[Start of section]

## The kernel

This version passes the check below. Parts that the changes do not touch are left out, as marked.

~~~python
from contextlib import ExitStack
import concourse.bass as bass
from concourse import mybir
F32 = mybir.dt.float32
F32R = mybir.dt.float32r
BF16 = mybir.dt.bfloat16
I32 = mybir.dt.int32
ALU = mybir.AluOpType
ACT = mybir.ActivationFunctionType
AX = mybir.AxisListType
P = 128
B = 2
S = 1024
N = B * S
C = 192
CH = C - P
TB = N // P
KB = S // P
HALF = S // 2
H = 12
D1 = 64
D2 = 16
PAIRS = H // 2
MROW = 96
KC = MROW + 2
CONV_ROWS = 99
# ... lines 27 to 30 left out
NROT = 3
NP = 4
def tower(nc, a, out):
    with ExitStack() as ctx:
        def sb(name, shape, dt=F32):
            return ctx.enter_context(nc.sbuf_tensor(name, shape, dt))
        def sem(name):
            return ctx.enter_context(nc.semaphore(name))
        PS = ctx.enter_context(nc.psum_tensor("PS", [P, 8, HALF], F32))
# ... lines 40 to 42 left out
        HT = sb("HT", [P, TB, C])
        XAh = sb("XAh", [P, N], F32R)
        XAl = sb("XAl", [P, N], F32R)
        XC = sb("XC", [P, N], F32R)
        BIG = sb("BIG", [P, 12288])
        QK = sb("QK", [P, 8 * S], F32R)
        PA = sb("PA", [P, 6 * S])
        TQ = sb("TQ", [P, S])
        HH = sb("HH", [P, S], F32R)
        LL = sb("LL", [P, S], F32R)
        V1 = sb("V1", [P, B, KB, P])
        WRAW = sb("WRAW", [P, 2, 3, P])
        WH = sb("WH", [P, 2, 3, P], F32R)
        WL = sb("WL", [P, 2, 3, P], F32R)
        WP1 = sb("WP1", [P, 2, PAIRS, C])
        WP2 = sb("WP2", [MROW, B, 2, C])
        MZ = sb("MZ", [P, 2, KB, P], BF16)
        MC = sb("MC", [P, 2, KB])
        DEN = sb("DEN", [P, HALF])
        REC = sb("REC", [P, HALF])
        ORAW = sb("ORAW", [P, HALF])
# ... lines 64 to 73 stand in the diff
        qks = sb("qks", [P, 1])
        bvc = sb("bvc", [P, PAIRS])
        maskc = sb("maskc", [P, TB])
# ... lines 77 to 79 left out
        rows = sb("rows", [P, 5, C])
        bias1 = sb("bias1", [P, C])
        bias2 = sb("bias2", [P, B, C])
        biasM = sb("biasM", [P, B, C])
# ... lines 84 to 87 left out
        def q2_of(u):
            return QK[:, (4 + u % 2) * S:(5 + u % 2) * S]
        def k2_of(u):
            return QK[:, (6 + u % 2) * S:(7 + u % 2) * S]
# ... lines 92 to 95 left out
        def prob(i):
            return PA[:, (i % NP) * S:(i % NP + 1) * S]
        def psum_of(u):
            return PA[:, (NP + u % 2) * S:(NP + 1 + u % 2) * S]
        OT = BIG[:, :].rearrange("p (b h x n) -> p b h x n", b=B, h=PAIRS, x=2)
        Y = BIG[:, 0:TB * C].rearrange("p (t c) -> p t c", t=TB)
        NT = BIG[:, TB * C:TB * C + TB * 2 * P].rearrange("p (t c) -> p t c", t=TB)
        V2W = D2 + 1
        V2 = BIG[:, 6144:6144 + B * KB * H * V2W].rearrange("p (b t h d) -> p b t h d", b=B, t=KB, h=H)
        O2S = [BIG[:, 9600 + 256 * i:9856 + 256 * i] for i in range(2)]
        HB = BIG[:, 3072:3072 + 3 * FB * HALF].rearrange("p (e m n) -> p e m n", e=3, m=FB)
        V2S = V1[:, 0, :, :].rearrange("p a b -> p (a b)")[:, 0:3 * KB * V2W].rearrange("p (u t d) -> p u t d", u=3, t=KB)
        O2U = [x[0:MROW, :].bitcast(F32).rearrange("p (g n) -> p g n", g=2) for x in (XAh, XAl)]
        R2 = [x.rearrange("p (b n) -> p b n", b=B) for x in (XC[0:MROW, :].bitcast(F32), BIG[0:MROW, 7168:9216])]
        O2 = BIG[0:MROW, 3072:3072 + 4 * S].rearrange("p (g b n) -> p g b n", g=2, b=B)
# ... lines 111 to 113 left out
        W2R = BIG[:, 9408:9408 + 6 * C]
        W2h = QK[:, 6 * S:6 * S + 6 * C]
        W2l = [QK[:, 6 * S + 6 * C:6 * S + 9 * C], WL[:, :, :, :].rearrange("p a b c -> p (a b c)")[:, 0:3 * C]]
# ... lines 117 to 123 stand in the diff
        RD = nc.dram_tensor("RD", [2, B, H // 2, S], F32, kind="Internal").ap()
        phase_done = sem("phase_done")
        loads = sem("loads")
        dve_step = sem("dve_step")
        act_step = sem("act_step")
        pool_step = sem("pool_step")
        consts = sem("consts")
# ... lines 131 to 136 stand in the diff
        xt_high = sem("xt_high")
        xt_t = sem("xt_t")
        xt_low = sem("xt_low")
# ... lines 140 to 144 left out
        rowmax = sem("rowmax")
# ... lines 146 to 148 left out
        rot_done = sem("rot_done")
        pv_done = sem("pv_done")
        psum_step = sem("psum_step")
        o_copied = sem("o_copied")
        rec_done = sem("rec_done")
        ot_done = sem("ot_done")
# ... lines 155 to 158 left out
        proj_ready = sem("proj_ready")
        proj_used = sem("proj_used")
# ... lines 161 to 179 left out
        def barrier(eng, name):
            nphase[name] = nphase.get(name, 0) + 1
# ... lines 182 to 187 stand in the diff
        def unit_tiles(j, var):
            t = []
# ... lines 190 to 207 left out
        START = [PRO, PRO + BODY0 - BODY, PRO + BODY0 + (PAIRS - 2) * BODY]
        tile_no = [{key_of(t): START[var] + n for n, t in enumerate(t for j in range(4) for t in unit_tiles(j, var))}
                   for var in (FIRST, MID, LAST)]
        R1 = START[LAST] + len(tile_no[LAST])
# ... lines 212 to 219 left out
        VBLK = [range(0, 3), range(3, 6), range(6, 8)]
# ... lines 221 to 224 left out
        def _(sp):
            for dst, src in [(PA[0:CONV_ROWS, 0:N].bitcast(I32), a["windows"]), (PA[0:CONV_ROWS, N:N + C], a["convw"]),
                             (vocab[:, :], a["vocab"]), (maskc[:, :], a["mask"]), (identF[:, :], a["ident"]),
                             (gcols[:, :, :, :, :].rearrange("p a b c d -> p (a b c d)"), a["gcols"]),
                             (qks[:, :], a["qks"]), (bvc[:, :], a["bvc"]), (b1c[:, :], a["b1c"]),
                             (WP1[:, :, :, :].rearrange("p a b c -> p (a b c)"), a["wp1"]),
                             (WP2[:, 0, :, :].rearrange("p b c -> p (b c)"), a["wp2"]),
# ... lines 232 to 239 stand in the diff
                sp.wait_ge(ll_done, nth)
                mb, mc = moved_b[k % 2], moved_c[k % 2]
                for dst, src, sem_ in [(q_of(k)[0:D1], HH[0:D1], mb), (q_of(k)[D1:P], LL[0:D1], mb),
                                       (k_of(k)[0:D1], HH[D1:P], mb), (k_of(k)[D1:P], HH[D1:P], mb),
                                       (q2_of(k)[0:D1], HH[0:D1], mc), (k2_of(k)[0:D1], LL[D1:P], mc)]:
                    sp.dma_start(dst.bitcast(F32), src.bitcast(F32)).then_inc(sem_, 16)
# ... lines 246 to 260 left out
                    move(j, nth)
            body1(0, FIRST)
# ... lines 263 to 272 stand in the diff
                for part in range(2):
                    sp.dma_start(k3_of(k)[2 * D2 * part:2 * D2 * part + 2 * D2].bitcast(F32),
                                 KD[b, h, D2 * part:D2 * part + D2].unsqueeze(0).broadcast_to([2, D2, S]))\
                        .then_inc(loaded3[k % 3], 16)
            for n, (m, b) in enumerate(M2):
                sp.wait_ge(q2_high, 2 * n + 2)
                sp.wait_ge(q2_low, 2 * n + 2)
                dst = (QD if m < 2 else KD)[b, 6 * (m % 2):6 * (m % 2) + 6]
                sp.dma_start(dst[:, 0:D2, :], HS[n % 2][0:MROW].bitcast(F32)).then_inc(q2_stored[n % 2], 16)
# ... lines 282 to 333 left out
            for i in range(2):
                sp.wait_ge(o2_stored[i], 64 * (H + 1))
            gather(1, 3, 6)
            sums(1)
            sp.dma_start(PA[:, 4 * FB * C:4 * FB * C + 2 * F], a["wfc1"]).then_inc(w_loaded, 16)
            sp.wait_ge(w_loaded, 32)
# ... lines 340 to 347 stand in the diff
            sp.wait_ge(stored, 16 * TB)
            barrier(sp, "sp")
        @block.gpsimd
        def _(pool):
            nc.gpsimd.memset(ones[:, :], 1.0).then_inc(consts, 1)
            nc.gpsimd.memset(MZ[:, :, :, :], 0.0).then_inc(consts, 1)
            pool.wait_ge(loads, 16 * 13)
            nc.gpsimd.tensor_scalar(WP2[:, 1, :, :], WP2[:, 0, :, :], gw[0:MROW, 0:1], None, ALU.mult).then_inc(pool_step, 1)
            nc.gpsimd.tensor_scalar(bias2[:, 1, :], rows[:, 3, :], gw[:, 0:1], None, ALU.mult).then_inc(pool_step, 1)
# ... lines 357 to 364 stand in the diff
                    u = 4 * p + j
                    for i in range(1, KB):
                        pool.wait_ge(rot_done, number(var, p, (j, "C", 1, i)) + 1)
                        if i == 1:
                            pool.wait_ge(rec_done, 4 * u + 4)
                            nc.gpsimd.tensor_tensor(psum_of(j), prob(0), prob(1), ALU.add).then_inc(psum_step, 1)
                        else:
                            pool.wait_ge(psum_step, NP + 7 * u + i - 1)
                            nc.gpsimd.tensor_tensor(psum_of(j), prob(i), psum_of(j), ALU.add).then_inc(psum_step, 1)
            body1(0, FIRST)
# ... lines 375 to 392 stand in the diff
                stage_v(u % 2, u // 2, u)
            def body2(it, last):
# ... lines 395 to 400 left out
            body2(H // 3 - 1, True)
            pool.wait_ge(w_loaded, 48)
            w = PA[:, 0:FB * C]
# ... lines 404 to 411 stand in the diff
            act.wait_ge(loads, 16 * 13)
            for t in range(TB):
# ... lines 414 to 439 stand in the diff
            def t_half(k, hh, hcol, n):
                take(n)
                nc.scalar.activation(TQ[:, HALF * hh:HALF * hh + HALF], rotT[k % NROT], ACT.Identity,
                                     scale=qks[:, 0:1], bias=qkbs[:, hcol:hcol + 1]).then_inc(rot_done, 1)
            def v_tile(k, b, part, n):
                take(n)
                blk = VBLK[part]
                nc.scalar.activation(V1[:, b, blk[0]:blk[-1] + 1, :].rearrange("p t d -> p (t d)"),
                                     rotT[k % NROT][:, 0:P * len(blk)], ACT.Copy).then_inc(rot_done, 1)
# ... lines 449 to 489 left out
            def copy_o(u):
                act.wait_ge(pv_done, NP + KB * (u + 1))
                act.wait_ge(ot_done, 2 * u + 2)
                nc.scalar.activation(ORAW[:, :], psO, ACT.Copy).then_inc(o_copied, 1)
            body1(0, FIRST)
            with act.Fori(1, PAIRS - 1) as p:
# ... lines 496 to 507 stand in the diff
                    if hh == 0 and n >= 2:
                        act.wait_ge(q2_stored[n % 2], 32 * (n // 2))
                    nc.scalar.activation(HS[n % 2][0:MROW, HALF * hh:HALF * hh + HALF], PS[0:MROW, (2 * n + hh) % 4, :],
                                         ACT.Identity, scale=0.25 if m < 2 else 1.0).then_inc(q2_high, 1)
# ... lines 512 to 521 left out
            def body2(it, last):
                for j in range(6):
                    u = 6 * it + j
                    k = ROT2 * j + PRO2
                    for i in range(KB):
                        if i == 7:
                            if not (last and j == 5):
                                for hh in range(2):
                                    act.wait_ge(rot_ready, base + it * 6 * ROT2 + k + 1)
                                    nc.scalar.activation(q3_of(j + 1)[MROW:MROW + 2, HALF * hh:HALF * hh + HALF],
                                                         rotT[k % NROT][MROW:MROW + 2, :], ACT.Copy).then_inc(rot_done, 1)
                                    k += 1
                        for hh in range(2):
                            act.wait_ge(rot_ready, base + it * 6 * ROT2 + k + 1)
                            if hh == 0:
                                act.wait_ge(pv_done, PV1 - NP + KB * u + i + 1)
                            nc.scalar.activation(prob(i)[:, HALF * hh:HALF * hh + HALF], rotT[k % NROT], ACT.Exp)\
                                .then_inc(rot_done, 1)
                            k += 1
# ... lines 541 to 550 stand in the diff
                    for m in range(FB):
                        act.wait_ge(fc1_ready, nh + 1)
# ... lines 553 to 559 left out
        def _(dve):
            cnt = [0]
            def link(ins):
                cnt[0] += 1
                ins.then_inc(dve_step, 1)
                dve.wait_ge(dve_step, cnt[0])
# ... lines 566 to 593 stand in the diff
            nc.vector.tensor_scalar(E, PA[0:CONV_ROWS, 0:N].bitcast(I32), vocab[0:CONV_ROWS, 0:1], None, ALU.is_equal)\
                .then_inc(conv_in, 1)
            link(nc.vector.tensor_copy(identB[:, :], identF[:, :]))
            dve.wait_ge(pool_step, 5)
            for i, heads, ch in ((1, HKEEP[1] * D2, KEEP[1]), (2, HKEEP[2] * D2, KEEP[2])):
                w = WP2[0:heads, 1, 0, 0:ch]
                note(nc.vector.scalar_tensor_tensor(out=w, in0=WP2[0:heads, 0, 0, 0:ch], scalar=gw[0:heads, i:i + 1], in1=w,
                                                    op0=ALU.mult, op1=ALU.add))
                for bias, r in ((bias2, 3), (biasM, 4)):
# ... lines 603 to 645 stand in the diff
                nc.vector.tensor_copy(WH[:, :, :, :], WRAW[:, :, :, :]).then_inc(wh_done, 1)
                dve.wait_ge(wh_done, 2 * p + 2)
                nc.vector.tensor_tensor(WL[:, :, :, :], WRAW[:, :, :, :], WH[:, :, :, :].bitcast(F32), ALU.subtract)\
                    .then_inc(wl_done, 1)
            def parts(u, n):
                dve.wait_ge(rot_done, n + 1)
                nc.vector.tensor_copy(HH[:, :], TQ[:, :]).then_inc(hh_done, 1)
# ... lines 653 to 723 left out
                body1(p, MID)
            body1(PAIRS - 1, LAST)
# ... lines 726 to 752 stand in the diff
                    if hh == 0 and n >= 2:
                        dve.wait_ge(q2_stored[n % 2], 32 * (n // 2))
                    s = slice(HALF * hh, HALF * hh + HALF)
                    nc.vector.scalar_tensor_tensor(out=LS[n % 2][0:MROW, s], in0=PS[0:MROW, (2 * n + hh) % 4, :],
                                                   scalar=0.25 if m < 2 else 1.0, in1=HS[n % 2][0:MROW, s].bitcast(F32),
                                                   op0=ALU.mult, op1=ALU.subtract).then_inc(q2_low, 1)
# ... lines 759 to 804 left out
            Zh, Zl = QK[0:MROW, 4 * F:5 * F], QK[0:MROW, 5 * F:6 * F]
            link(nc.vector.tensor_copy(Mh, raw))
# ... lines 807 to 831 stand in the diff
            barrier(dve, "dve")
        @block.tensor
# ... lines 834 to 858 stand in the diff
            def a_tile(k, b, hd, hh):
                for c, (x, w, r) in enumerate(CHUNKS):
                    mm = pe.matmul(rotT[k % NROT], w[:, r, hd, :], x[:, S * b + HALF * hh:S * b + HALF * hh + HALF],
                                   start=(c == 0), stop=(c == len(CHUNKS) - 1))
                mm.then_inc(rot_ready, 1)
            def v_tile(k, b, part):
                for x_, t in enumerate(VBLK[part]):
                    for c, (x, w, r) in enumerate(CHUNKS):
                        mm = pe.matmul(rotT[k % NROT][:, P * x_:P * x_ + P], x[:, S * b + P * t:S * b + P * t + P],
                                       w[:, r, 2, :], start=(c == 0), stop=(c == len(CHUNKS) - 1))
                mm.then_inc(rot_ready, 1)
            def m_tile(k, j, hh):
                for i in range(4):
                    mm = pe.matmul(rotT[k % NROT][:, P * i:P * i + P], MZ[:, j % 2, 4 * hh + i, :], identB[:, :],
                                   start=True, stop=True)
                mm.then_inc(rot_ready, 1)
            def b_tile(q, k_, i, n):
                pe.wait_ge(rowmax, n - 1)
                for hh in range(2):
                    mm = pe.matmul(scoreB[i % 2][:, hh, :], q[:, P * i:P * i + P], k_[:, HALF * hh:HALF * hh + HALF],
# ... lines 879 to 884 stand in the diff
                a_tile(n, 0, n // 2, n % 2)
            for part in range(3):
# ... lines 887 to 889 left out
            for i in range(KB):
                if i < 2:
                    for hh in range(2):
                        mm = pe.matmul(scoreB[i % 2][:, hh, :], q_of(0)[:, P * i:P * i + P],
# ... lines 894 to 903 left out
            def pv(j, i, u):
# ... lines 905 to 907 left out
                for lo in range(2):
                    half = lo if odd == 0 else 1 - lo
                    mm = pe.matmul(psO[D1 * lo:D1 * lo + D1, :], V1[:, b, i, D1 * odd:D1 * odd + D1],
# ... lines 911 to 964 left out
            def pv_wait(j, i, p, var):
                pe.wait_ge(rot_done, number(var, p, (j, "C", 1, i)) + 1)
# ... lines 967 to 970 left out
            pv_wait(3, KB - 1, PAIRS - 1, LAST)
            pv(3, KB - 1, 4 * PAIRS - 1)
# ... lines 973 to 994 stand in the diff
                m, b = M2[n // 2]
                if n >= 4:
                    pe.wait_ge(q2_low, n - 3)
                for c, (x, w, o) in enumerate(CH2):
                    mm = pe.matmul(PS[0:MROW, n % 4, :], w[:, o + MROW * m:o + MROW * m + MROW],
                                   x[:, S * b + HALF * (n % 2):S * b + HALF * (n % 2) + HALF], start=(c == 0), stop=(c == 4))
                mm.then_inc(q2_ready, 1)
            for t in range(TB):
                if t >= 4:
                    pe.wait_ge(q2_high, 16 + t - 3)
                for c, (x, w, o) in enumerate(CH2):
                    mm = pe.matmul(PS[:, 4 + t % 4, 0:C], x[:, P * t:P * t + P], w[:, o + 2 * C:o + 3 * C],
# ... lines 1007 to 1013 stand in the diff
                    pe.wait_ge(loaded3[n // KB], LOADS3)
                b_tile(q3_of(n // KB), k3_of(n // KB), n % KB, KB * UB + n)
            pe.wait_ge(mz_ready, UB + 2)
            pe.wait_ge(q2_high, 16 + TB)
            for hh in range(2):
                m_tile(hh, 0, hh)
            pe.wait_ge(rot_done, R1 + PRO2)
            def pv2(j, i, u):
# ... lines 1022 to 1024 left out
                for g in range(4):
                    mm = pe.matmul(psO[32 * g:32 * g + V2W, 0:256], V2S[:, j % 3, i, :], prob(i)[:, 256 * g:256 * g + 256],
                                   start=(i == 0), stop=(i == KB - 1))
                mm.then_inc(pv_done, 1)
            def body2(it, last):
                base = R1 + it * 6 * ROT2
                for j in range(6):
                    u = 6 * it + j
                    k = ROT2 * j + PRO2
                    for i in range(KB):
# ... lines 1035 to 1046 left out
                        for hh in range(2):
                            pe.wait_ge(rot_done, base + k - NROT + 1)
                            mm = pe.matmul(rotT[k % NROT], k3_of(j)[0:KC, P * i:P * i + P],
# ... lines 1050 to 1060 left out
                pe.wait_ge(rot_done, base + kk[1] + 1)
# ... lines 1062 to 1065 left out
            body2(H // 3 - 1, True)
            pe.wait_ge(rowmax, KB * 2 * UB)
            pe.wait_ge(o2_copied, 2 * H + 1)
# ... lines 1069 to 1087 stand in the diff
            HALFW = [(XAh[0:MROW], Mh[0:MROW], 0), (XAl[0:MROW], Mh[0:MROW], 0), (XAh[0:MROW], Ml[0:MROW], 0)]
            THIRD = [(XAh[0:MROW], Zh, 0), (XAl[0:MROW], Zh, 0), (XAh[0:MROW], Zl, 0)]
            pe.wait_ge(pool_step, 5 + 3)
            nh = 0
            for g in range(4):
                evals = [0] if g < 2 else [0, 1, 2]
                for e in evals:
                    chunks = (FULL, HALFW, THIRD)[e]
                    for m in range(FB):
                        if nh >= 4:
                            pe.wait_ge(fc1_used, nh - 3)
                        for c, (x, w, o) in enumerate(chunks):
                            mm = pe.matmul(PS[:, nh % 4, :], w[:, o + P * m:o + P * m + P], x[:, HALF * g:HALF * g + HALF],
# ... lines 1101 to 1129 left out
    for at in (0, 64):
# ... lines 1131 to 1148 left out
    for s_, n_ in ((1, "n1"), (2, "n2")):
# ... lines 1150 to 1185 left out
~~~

[End of section]

■ WORK INSTRUCTION
Where a line above holds the string "scoreB", copy that line.

■ OUTPUT
                    mm = pe.matmul(scoreB[i % 2][:, hh, :], q[:, P * i:P * i + P], k_[:, HALF * hh:HALF * hh + HALF],
                        mm = pe.matmul(scoreB[i % 2][:, hh, :], q_of(0)[:, P * i:P * i + P],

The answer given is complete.